Using prioritization frameworks eliminates these isolated judgment calls. They force everyone involved to both justify the need for a given feature and stare at the trade-offs head-on. Consider selecting a framework that incorporates scoring and ROI. These are particularly helpful for avoiding prioritizing features that don’t move the needle in meaningful ways for customers or the business.

The opportunity scoring framework puts customers in the driver’s seat, which should lead to prioritizing features that customers actually care about. The jobs-to-be-done framework is another tool that refocuses prioritization around what customers are trying to do rather than what the product team thinks they need.

There are many prioritization frameworks to choose from, so teams should try out a few to find their best fit. You don’t have to pick the perfect framework. The most important thing is to use ANY of them (if not multiple frameworks). These are tools that can help force more objective conversations. Plus, they help you directly acknowledge the tough trade-off decisions that need to be made.

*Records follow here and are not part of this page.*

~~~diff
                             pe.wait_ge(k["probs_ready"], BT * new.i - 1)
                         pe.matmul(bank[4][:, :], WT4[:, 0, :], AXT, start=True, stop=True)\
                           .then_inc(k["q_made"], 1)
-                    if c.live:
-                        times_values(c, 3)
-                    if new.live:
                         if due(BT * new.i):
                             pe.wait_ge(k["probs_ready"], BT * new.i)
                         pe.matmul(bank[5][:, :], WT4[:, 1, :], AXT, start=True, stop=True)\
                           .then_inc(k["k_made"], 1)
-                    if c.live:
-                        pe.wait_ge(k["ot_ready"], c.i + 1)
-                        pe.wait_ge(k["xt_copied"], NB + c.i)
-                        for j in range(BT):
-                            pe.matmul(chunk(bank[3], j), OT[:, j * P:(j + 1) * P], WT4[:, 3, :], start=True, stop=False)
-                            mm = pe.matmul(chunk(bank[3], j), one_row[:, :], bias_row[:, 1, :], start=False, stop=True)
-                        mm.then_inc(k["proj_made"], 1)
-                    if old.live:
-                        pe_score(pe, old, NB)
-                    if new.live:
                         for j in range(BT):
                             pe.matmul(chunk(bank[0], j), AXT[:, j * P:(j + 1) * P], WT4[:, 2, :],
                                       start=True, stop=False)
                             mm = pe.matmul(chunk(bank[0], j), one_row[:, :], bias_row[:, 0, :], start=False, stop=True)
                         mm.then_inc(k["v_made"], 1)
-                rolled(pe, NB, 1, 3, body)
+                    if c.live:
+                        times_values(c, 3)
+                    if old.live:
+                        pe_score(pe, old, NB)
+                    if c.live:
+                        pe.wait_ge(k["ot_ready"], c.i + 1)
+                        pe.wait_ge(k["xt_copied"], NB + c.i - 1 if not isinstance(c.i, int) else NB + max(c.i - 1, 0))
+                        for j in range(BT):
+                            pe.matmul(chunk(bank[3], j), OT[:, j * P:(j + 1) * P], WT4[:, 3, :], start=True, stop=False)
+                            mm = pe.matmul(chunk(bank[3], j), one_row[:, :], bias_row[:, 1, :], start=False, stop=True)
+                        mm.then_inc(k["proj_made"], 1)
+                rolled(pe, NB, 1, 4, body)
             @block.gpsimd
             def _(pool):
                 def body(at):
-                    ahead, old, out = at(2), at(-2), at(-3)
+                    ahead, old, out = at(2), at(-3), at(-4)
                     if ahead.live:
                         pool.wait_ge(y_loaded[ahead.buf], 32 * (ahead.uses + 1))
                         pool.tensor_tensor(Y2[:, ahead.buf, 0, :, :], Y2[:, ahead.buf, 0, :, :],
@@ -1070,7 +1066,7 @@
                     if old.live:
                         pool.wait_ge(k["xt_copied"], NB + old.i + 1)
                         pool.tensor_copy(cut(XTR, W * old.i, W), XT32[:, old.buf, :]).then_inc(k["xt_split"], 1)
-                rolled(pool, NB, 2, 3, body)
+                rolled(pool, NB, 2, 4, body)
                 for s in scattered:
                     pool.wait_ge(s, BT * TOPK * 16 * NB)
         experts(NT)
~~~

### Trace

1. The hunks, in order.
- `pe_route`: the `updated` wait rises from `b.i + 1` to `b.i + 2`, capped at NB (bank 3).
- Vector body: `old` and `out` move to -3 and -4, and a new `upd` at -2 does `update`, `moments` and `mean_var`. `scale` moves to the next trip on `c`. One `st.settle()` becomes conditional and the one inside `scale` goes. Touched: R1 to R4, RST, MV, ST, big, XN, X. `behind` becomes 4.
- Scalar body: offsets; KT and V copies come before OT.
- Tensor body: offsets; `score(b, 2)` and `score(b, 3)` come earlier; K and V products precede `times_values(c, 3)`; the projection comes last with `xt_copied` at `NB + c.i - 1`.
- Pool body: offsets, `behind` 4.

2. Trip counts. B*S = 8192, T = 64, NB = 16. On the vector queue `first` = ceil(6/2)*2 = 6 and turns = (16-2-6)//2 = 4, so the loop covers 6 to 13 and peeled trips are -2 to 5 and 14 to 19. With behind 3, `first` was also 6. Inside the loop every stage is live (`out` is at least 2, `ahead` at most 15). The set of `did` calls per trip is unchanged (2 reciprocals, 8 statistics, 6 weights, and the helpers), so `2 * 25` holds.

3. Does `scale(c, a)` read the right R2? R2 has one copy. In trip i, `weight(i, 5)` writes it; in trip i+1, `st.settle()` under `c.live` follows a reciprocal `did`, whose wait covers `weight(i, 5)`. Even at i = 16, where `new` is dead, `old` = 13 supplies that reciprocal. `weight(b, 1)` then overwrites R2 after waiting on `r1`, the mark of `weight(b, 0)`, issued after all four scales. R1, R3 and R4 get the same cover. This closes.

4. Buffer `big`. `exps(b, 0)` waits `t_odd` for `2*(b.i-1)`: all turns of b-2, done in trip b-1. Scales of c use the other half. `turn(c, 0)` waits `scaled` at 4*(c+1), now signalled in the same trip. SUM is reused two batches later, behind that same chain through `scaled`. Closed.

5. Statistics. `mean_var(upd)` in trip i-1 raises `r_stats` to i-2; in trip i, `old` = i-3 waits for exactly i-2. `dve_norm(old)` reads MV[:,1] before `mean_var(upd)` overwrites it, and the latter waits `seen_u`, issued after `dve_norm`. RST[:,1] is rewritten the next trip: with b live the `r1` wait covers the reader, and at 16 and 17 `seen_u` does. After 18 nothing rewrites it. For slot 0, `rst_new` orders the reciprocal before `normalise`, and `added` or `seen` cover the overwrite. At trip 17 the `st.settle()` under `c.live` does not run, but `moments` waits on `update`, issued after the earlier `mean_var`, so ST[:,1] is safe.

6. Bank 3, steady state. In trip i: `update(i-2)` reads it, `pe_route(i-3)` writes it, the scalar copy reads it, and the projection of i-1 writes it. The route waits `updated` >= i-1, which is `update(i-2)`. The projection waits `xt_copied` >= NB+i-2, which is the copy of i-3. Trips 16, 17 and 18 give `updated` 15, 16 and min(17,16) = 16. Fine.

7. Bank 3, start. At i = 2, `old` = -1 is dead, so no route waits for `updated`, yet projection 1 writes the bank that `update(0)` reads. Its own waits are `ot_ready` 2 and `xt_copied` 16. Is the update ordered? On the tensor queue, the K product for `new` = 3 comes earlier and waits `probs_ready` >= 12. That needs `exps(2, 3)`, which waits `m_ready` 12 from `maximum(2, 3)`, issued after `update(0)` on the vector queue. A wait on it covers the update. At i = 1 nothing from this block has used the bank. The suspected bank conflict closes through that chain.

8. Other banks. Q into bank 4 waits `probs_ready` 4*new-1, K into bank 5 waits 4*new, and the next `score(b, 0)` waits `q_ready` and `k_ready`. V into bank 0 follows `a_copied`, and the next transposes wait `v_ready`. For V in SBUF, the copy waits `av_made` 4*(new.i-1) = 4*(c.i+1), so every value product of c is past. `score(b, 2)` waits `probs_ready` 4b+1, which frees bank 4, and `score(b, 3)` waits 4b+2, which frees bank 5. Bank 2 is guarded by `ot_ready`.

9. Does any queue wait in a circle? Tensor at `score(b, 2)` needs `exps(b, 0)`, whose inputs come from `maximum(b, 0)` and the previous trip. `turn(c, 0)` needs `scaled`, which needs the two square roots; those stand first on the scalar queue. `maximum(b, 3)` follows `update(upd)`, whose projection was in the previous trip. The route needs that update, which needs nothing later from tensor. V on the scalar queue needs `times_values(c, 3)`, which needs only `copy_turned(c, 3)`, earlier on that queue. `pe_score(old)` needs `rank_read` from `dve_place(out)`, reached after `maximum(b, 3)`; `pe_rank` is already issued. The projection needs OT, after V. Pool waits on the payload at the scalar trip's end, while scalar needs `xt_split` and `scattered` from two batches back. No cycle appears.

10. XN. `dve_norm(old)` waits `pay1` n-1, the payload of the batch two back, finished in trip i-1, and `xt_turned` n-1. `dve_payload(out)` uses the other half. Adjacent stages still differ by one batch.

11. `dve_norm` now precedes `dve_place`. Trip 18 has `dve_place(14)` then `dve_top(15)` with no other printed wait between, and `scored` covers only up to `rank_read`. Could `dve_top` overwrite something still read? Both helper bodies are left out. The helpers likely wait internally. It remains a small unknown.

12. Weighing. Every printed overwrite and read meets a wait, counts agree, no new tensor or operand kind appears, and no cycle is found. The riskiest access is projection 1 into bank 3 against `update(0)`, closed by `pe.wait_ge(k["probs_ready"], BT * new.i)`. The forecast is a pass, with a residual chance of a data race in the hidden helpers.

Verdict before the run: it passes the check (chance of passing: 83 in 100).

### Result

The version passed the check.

Validate with multiple customers

It’s natural to want to make customers happy. We are in the “delight” business after all. But the problem facing a particular customer may or may not represent a true systemic need. It might be unique to that customer due to external factors or just not be a top priority for others.

The only way to fully comprehend the scope of the issue is to engage more customers. Discover whether this is a real problem for them as well. If it’s a common complaint causing customers a significant level of pain, then it likely warrants prioritization. Otherwise, there are likely better things to work on.

Some enterprise clients may still get their personal wish list items fulfilled. But the organization should go into things with their eyes wide open regarding the eventual ROI and impact of dedicating resources to a relatively bespoke situation.

Define KPIs and success metrics upfront

Don’t build something, release it, and then figure out how to gauge its success. Rather, product teams must begin by defining measurable indicators of the outcome they’re aiming for.

If the team can’t come up with any solid way of assessing the ROI or impact of a new feature, then it’s time to revisit the rationale altogether. No net-new features should make it onto the product roadmap without a measurable benefit for the business/customer base.

Adopt a theme-based approach to roadmapping

The antithesis of scattershot feature releases is leveraging themes to dictate product development. Themes create an overarching thrust for an entire development cycle.

This enables the product team to prioritize multiple features to be worked on at once with the ultimate goal of building out significant functionality to comprehensively solve a specific problem area. Instead of making parts of the product slightly better, it takes one problem and tackles it head-on.

This singular focus yields benefits for the entire business. Product teams can do their homework and fully understand a problem, providing valuable customer insights to the organization. Implementation teams can dedicate more resources and problem-solving energy toward identifying comprehensive solutions. Sales and marketing have a meaty set of capabilities to sink their teeth into for go-to-market and customer communication purposes. And senior leadership can get out of the weeds and focus on big-picture priorities.

Keeping customer problems at the forefront

Resisting the pressure to continually push new features instead of focusing on customer problems might give you a case of imposter syndrome. But rest assured you’re doing the right thing. Customers aren’t counting how many new bells and whistles your product adds. They just want it to do what they need it to do.